A premissa do jogo começa simples, mas cativante o suficiente para te deixar interessado em continuar. A história começa quando o protagonista Blaze, um mercenário que viaja pelo espaço, encontra um sinal de socorro vindo de um planeta hostil. Chegando lá, uma peça de sua nave é roubada, e sua única opção é desbravar o local — repleto de monstros — e encontrar o ladrão. Nada de tão surpreendente aqui, mas é o necessário para dar uma atmosfera de survival horror. O planeta — e consequentemente o jogo — é dividido em diversas seções, que vão desde ruínas na floresta a laboratórios abandonados, e cada cenário compõe uma peça para entender o que aconteceu nesse planeta. É nessa atmosfera decrépita e solitária que se passa a maior parte do jogo, e é o que funciona melhor. As poucas linhas de diálogo que existem são geralmente uma tentativa frustrada de fazer um humor irônico que se mostra muito presente nos jogos indies atuais. A coisa fica muito mais interessante quando estamos simplesmente sozinhos, num local escuro e com uma música macabra, sem saber de onde o inimigo irá surgir (e acredite, eles surgem de qualquer lugar).

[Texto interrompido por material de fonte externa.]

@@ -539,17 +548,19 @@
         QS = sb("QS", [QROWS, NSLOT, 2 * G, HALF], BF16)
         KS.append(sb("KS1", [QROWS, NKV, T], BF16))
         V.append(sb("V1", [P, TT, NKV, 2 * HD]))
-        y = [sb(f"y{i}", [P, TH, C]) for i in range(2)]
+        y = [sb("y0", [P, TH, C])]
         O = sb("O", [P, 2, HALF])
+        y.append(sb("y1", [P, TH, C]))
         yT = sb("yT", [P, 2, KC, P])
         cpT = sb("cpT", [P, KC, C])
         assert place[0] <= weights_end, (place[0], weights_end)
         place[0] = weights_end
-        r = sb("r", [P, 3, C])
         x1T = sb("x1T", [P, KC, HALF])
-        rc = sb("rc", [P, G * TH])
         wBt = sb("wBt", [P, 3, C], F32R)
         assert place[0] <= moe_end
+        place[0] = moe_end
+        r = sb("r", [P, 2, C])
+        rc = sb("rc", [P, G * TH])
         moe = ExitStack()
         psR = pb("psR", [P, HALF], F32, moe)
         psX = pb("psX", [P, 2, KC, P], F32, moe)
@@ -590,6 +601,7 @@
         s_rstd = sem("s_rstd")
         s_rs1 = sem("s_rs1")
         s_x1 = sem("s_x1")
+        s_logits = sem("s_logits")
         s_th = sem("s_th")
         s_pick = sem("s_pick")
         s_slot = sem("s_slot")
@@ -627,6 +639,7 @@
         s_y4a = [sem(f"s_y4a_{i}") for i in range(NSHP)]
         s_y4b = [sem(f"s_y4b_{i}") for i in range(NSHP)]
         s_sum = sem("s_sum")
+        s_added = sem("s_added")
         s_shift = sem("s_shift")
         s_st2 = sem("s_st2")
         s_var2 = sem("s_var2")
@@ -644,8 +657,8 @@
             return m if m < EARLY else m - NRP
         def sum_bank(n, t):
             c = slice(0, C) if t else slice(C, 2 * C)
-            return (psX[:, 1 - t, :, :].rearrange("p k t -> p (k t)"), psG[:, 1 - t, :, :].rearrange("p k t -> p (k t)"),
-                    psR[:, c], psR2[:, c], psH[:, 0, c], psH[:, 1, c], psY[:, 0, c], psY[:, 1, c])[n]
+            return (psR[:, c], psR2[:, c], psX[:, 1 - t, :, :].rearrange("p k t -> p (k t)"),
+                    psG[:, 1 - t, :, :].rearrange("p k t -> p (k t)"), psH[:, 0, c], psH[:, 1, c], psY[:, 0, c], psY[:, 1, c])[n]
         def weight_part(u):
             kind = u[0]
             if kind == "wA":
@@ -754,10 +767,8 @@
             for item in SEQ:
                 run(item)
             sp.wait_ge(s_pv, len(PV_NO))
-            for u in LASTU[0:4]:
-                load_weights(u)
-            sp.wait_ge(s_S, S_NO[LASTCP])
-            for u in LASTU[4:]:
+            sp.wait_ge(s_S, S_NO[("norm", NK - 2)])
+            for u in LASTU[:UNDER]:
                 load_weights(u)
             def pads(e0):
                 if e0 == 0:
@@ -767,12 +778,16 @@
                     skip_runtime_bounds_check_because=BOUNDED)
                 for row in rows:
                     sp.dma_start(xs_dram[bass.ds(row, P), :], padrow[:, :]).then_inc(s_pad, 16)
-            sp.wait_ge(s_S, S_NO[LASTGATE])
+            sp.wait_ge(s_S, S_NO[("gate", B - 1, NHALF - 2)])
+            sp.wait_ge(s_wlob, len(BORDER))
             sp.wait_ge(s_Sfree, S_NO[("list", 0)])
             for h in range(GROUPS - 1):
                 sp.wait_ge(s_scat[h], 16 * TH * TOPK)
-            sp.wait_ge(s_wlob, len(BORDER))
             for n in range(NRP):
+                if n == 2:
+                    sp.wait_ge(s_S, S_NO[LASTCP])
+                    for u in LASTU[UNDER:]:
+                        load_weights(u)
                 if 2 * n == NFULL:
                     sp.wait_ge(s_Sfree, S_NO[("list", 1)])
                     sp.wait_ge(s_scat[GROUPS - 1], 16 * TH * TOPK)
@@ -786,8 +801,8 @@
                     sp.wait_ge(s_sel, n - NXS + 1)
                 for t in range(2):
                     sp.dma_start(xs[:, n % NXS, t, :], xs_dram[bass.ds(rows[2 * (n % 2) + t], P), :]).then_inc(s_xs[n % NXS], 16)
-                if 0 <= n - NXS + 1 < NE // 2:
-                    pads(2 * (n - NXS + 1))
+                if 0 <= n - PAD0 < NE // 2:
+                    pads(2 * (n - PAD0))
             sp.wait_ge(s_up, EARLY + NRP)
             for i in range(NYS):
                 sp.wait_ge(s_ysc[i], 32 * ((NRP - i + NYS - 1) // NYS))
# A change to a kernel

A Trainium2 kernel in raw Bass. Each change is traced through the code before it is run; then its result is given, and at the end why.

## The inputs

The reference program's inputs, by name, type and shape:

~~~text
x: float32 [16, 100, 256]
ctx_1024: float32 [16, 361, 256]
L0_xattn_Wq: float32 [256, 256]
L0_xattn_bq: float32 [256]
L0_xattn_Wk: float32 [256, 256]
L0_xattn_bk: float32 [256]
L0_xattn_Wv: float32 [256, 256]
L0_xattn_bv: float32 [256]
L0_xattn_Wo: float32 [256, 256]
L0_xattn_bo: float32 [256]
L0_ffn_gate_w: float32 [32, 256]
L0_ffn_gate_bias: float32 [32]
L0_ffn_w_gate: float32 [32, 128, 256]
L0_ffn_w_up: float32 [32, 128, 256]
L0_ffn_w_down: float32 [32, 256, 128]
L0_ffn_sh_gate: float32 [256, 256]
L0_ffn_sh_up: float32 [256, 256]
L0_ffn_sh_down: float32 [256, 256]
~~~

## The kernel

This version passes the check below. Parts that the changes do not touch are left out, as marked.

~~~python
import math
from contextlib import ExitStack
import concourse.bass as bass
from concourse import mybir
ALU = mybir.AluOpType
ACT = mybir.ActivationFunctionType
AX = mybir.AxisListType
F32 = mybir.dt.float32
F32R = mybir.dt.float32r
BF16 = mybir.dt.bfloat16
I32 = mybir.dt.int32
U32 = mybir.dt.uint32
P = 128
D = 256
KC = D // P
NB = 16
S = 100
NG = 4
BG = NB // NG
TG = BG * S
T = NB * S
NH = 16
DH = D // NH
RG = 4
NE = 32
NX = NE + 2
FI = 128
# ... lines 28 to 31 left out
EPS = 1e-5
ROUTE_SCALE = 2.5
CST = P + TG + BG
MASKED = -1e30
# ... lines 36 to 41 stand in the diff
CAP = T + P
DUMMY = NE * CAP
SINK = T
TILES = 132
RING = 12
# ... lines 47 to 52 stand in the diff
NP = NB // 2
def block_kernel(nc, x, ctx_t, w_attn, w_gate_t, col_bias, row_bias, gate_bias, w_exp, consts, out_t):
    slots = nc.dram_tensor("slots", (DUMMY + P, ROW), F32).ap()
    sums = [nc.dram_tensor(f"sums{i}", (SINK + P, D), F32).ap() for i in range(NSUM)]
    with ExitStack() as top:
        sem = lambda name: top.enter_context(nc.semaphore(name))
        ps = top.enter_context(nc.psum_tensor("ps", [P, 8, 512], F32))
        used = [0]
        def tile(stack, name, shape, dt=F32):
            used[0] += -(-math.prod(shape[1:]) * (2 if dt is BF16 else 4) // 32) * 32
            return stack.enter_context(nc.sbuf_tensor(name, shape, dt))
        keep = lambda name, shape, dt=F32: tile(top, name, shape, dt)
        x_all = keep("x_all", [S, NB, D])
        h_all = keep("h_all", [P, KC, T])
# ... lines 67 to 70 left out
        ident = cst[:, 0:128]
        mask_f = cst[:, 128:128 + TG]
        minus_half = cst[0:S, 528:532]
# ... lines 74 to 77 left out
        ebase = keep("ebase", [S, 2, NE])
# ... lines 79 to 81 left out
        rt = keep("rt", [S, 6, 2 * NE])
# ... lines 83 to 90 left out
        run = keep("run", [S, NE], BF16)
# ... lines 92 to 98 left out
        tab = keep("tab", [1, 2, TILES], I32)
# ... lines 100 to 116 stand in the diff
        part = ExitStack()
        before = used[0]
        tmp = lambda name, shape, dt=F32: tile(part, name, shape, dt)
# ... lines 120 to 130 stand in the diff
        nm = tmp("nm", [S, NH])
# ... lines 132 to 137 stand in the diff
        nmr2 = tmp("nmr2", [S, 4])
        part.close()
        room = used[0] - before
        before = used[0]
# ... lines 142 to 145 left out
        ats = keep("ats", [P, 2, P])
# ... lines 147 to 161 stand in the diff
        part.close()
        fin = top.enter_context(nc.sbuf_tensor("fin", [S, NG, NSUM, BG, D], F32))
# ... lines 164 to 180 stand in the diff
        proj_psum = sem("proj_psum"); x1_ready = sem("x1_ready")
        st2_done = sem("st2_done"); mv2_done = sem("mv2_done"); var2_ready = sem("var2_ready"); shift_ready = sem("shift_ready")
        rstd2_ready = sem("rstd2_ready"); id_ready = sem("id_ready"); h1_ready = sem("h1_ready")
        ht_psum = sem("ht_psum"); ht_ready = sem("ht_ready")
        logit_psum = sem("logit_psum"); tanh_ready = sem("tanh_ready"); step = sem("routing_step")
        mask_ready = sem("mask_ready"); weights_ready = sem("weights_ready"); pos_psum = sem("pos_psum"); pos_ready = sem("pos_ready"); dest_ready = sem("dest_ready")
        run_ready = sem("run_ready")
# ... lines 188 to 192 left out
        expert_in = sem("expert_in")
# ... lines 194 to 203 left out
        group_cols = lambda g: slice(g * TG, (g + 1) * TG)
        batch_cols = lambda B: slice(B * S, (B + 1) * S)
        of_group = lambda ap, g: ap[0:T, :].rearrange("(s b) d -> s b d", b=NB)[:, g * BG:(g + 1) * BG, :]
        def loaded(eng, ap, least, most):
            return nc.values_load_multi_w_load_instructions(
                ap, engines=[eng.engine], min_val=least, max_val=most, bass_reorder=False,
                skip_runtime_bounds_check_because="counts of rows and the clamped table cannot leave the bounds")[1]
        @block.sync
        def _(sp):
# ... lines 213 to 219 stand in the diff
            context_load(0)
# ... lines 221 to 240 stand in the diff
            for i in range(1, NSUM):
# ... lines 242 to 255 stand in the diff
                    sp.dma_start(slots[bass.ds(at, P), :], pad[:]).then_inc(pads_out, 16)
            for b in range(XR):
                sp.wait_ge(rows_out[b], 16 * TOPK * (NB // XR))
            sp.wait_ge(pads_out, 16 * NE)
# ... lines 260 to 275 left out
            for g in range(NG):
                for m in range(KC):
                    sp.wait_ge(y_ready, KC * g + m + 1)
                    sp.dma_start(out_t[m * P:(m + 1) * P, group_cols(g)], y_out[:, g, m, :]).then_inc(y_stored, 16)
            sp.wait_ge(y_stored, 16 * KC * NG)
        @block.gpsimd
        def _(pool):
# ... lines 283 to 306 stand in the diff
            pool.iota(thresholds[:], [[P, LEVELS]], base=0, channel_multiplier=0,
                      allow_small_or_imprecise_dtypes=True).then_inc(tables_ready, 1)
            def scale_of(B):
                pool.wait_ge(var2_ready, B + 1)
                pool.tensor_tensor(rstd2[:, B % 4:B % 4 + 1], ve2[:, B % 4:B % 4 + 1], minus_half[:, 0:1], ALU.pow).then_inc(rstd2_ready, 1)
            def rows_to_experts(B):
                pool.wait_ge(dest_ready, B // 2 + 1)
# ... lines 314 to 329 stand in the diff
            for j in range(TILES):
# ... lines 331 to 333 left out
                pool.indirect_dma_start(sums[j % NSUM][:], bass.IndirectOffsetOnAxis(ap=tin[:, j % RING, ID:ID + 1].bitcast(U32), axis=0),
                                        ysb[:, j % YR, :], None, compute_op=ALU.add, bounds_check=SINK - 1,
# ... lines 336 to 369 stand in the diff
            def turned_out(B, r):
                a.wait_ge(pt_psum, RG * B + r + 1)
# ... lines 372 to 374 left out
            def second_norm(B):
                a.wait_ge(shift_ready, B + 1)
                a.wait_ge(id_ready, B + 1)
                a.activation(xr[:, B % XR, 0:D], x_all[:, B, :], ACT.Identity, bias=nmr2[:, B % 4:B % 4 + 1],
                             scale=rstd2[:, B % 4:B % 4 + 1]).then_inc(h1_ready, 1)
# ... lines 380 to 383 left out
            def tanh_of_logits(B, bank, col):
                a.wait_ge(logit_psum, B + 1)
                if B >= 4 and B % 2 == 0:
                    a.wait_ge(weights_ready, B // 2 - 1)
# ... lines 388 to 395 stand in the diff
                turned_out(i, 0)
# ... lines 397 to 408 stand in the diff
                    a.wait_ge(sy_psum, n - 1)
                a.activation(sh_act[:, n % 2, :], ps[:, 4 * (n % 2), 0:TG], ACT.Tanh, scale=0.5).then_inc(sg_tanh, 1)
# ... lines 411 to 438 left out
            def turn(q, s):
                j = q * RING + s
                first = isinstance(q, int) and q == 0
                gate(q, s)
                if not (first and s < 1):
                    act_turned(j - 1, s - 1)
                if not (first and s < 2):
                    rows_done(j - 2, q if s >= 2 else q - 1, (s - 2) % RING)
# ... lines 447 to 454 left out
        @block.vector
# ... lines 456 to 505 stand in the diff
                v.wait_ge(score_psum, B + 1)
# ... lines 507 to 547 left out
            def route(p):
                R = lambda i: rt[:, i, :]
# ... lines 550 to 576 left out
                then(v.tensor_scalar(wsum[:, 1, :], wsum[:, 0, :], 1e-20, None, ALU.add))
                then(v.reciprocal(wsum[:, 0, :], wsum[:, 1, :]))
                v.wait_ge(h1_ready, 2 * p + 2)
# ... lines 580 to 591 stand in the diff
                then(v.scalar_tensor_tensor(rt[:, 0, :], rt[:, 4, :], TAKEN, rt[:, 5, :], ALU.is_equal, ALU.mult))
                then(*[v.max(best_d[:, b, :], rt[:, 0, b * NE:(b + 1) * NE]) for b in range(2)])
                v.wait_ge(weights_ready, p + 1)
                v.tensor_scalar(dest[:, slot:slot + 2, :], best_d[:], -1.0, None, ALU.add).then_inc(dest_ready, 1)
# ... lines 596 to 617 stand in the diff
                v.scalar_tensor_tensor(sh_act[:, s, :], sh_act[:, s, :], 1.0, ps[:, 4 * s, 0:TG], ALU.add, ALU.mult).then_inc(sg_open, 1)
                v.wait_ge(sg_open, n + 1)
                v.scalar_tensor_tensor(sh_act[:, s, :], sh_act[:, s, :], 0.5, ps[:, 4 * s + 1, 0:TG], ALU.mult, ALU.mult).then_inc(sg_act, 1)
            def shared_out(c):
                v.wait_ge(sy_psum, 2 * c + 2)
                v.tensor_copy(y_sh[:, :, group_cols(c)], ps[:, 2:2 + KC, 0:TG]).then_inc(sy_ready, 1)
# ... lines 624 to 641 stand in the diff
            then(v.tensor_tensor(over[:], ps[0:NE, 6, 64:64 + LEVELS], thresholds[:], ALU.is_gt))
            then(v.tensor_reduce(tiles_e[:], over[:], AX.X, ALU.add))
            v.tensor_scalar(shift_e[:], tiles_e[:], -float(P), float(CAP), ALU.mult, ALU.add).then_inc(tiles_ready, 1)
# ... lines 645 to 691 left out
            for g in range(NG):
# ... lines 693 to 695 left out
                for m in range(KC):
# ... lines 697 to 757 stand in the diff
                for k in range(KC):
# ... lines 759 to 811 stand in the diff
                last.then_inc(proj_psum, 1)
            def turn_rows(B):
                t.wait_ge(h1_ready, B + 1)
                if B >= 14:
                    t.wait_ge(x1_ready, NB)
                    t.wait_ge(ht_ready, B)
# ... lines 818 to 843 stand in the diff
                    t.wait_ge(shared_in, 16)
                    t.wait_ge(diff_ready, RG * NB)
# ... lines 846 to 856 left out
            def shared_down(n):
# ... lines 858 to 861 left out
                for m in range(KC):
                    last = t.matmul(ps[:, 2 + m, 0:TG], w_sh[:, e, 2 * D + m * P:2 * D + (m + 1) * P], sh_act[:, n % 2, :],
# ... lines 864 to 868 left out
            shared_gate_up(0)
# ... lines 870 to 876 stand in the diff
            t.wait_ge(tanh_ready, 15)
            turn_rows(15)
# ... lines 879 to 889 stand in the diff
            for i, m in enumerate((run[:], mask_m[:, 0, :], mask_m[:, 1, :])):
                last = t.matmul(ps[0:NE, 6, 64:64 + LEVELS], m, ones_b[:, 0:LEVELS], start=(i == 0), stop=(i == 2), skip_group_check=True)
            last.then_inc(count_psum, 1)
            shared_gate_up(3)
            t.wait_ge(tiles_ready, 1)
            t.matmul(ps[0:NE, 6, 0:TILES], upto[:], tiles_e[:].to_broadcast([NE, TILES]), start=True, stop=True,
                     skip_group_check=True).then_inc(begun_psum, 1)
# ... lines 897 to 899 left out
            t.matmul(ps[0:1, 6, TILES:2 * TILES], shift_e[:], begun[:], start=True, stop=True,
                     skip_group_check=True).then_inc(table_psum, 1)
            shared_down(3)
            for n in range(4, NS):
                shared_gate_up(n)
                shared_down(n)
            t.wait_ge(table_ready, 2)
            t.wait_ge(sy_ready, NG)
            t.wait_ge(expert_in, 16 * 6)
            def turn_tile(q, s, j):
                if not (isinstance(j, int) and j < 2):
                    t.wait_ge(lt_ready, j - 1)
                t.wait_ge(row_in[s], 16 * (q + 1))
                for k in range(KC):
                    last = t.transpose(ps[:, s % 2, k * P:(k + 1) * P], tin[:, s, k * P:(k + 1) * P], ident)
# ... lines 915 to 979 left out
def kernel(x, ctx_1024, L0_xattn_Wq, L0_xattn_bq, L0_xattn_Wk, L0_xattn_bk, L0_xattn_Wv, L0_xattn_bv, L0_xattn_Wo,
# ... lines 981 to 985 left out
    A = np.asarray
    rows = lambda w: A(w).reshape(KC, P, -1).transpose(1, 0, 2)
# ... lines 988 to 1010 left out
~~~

Cada cenário do planeta possui uma espécie de inimigo diferente, e todos eles possuem suas variações em comum. Existem os “soldados rasos” e  “de elite”, atiradores e gigantes. Cada um interage de forma diferente, e requerem formas diferentes de lidar com a situação. A inteligência artificial funciona bem aqui, e é sempre legal ver inimigos de diferentes “tribos” lutando uns com os outros, além de ser uma ótima estratégia para evitar combate. O mesmo não pode ser dito para as batalhas com chefões, talvez o ponto menos criativo do jogo. Durante duas delas, tudo que fiz foi achar um ponto cego e explorar essa falha no layout da fase para evitar confronto. Além disso, há chefes que destroem sua vida com um só hit, não sei se teria passado se tivesse enfrentado frente-a-frente.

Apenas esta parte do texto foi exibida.